[ASSIGNMENT] The records should be restated exactly from their first line through the line with "return bank(SUM_BANKS[i %" in it.

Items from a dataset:
_ _ _

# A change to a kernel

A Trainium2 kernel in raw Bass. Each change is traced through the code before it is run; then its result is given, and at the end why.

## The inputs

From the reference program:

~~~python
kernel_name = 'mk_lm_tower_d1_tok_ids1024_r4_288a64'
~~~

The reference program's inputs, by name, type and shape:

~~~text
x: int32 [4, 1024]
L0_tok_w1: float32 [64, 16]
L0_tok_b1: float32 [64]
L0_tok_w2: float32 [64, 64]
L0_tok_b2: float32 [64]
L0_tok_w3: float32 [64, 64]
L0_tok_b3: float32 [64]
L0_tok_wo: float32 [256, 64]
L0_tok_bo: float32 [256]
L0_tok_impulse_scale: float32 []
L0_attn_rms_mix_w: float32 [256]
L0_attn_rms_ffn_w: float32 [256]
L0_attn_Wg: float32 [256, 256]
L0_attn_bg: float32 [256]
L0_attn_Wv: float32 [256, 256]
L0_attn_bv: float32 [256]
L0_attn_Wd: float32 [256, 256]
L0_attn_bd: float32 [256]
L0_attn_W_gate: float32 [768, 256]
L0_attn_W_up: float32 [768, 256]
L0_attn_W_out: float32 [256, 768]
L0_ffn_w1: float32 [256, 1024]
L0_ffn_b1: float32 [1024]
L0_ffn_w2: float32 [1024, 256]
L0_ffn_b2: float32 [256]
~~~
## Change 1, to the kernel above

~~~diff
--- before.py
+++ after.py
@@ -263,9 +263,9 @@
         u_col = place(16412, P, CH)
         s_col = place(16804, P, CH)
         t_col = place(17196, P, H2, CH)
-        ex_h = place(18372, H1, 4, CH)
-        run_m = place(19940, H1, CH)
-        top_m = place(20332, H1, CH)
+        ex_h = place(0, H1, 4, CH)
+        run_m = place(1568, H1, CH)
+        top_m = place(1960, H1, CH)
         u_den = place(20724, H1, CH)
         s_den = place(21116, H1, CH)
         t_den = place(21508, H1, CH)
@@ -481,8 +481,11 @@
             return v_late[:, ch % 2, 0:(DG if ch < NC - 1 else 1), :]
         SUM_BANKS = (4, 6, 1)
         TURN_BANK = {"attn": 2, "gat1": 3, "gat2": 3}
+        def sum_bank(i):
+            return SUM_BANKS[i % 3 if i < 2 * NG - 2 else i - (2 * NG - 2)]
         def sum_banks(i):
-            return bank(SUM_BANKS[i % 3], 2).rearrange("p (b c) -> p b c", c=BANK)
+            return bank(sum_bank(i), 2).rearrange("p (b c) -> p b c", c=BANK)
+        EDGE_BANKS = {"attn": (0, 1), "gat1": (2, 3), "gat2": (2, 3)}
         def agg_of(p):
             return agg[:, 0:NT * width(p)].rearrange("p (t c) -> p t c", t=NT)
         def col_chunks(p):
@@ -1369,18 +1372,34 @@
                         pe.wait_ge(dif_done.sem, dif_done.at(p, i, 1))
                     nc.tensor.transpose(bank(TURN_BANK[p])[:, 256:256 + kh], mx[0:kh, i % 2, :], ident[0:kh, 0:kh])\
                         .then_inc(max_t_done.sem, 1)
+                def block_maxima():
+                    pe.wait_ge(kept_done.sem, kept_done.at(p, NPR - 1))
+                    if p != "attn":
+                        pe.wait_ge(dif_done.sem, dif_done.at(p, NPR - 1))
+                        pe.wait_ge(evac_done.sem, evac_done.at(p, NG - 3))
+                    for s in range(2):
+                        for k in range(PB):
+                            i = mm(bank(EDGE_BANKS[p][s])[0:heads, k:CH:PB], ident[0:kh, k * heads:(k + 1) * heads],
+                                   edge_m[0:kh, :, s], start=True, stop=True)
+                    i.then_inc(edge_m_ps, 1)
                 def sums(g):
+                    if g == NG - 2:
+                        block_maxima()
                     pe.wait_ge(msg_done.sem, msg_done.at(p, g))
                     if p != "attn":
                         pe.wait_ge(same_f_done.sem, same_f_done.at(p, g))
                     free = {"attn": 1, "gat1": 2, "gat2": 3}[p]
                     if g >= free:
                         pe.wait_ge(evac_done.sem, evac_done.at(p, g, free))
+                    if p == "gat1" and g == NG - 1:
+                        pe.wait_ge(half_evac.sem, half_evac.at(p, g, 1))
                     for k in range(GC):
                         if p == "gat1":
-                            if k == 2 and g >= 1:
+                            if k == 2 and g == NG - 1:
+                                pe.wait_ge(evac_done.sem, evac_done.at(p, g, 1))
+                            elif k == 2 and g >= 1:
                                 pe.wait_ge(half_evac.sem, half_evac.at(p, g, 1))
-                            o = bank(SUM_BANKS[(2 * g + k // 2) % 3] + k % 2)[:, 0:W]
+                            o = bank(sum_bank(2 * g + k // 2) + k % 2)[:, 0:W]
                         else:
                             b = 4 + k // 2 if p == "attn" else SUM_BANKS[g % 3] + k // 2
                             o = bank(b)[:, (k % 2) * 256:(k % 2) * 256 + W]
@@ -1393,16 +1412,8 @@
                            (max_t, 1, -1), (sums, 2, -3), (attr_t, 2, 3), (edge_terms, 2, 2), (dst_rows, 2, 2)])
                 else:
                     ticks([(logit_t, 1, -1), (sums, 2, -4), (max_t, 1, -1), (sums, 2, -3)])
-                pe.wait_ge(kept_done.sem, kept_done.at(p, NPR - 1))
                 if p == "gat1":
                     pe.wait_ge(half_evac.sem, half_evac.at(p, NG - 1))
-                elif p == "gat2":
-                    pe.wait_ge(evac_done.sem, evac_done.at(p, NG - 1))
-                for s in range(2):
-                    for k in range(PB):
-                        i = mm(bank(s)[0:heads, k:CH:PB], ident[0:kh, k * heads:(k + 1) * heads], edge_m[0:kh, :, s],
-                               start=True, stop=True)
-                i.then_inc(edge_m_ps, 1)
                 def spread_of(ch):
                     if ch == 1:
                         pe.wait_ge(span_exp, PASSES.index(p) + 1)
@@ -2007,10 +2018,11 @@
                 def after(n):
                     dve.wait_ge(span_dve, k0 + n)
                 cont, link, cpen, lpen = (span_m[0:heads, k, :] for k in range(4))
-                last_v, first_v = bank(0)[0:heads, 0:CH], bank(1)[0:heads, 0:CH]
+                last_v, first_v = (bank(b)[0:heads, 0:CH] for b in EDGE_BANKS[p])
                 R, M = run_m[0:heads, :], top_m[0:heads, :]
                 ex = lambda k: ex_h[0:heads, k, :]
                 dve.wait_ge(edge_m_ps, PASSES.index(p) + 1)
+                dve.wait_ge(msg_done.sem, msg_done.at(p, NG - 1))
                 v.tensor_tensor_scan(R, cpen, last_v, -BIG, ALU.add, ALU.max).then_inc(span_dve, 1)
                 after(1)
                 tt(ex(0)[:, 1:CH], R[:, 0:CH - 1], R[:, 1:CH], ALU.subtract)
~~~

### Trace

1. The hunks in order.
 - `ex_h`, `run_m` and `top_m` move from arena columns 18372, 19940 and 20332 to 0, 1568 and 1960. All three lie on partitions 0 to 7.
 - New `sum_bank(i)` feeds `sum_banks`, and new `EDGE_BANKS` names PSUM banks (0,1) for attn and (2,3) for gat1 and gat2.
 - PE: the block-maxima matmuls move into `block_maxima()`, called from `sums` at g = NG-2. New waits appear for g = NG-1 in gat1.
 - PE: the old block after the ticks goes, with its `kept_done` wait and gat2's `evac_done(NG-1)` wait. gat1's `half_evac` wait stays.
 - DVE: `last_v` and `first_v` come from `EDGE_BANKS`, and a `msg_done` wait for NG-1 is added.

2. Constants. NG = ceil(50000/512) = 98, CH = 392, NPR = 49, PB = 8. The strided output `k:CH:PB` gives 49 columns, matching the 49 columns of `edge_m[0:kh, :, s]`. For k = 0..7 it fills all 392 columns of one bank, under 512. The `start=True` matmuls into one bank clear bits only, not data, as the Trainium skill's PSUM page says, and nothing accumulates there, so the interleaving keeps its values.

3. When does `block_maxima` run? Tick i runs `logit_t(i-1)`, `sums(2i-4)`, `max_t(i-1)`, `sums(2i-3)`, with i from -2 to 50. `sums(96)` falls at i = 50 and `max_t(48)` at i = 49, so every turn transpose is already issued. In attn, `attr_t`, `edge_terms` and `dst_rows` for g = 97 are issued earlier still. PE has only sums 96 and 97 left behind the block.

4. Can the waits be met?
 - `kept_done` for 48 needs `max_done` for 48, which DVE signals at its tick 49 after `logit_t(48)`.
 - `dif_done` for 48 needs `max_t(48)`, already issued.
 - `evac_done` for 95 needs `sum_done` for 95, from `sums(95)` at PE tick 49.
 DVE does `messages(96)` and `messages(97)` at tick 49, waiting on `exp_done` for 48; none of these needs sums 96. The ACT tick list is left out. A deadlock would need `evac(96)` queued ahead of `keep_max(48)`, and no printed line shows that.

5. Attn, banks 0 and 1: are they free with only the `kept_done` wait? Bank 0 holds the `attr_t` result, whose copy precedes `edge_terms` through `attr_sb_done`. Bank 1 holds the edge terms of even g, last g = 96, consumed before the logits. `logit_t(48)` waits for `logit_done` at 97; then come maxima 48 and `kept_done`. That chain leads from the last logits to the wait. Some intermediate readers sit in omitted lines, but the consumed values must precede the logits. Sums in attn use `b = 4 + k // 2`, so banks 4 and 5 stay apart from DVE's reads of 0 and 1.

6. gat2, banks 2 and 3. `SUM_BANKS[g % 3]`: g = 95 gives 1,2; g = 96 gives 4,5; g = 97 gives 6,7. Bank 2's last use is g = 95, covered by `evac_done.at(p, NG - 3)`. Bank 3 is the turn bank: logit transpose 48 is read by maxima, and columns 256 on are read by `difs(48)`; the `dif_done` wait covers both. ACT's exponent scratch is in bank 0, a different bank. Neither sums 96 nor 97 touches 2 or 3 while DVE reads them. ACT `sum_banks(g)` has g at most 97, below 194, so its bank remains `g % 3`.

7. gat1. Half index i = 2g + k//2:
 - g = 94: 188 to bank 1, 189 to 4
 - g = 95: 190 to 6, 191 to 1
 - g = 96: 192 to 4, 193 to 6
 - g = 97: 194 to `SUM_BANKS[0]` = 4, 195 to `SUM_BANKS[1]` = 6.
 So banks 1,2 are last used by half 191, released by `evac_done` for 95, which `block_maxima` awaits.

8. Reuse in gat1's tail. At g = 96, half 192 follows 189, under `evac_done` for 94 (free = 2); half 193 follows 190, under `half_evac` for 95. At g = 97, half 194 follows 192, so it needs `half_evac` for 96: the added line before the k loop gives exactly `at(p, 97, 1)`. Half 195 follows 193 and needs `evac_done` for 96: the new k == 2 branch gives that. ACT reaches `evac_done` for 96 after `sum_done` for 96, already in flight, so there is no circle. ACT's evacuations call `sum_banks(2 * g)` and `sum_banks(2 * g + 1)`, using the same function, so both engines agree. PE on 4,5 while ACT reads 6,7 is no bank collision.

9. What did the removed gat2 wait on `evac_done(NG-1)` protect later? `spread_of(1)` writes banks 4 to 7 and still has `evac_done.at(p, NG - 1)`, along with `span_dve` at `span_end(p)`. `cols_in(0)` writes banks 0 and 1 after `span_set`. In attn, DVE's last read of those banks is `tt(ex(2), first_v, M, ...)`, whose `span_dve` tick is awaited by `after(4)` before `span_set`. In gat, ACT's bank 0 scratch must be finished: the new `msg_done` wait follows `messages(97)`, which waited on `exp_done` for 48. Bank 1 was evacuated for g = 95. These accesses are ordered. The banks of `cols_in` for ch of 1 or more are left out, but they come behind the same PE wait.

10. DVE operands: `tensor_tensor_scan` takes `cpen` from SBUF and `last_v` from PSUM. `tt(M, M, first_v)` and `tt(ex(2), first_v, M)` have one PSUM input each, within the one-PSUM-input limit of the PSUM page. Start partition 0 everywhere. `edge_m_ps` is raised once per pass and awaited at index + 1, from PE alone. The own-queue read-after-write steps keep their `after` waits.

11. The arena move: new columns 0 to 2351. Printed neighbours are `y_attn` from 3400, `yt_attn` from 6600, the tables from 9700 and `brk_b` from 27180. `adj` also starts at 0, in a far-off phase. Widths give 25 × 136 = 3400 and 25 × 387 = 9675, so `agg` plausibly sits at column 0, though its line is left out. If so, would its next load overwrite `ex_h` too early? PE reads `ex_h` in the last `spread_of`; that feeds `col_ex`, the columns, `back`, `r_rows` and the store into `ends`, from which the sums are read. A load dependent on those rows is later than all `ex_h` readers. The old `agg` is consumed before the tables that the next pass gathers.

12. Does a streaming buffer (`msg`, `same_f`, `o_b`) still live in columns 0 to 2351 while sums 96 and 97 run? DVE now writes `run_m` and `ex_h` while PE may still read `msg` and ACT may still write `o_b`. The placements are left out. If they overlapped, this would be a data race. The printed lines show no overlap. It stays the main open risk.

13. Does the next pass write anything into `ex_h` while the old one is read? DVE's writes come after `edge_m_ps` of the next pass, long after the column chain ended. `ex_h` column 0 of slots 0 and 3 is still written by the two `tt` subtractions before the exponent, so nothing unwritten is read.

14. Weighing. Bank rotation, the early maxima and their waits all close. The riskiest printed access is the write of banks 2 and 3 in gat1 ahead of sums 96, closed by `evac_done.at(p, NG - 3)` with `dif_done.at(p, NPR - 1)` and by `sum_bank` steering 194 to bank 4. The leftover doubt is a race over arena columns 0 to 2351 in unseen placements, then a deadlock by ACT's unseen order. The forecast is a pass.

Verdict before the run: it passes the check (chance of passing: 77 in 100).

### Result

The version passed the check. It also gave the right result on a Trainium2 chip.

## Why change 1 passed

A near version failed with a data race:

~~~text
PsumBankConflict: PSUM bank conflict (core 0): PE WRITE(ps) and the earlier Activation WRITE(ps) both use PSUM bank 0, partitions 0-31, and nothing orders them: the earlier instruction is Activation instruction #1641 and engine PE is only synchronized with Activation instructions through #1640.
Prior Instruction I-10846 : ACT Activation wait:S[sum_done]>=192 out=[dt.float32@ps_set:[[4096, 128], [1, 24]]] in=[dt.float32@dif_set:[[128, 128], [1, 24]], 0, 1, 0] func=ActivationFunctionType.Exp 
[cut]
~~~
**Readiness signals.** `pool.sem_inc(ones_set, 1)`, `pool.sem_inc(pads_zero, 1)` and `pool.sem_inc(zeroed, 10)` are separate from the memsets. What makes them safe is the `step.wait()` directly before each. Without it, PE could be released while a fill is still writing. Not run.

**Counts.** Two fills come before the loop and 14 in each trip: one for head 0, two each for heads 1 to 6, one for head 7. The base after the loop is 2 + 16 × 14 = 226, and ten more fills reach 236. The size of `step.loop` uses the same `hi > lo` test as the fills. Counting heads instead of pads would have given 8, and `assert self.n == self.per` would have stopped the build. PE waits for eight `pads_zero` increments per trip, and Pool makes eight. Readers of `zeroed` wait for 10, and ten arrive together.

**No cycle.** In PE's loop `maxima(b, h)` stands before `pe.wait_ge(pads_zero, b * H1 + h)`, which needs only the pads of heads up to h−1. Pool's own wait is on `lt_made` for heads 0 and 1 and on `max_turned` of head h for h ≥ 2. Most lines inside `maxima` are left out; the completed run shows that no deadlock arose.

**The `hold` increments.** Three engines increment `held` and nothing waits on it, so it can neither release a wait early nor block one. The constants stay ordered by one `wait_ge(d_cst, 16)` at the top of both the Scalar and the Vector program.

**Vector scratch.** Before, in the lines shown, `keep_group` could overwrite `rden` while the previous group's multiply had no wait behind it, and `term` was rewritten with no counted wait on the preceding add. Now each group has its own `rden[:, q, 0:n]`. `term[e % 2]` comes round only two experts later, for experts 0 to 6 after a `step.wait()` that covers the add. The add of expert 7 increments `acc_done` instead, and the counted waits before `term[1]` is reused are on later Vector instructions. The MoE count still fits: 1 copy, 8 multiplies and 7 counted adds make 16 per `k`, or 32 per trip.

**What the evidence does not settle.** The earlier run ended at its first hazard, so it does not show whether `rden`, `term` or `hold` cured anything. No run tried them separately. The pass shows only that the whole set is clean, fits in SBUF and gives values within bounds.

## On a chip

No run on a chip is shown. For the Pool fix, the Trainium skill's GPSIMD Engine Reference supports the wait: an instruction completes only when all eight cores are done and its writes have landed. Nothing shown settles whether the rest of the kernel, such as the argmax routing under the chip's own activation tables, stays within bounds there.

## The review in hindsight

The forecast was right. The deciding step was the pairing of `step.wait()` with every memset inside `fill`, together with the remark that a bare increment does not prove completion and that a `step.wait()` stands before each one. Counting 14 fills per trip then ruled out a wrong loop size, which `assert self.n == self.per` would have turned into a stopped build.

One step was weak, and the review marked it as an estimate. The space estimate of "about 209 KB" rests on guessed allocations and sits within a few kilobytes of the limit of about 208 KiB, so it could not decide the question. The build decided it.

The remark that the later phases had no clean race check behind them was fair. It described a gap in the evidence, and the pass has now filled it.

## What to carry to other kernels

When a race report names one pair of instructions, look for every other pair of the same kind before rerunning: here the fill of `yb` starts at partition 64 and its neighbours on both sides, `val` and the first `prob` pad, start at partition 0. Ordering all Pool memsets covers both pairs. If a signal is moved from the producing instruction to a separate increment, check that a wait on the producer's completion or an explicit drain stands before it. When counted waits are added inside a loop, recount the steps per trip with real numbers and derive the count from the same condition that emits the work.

_ _ _

[ANSWER]
# A change to a kernel

A Trainium2 kernel in raw Bass. Each change is traced through the code before it is run; then its result is given, and at the end why.

## The inputs

From the reference program:

~~~python
kernel_name = 'mk_lm_tower_d1_tok_ids1024_r4_288a64'
~~~

The reference program's inputs, by name, type and shape:

~~~text
x: int32 [4, 1024]
L0_tok_w1: float32 [64, 16]
L0_tok_b1: float32 [64]
L0_tok_w2: float32 [64, 64]
L0_tok_b2: float32 [64]
L0_tok_w3: float32 [64, 64]
L0_tok_b3: float32 [64]
L0_tok_wo: float32 [256, 64]
L0_tok_bo: float32 [256]
L0_tok_impulse_scale: float32 []
L0_attn_rms_mix_w: float32 [256]
L0_attn_rms_ffn_w: float32 [256]
L0_attn_Wg: float32 [256, 256]
L0_attn_bg: float32 [256]
L0_attn_Wv: float32 [256, 256]
L0_attn_bv: float32 [256]
L0_attn_Wd: float32 [256, 256]
L0_attn_bd: float32 [256]
L0_attn_W_gate: float32 [768, 256]
L0_attn_W_up: float32 [768, 256]
L0_attn_W_out: float32 [256, 768]
L0_ffn_w1: float32 [256, 1024]
L0_ffn_b1: float32 [1024]
L0_ffn_w2: float32 [1024, 256]
L0_ffn_b2: float32 [256]
~~~
## Change 1, to the kernel above

~~~diff
--- before.py
+++ after.py
@@ -263,9 +263,9 @@
         u_col = place(16412, P, CH)
         s_col = place(16804, P, CH)
         t_col = place(17196, P, H2, CH)
-        ex_h = place(18372, H1, 4, CH)
-        run_m = place(19940, H1, CH)
-        top_m = place(20332, H1, CH)
+        ex_h = place(0, H1, 4, CH)
+        run_m = place(1568, H1, CH)
+        top_m = place(1960, H1, CH)
         u_den = place(20724, H1, CH)
         s_den = place(21116, H1, CH)
         t_den = place(21508, H1, CH)
@@ -481,8 +481,11 @@
             return v_late[:, ch % 2, 0:(DG if ch < NC - 1 else 1), :]
         SUM_BANKS = (4, 6, 1)
         TURN_BANK = {"attn": 2, "gat1": 3, "gat2": 3}
+        def sum_bank(i):
+            return SUM_BANKS[i % 3 if i < 2 * NG - 2 else i - (2 * NG - 2)]
         def sum_banks(i):
-            return bank(SUM_BANKS[i % 3], 2).rearrange("p (b c) -> p b c", c=BANK)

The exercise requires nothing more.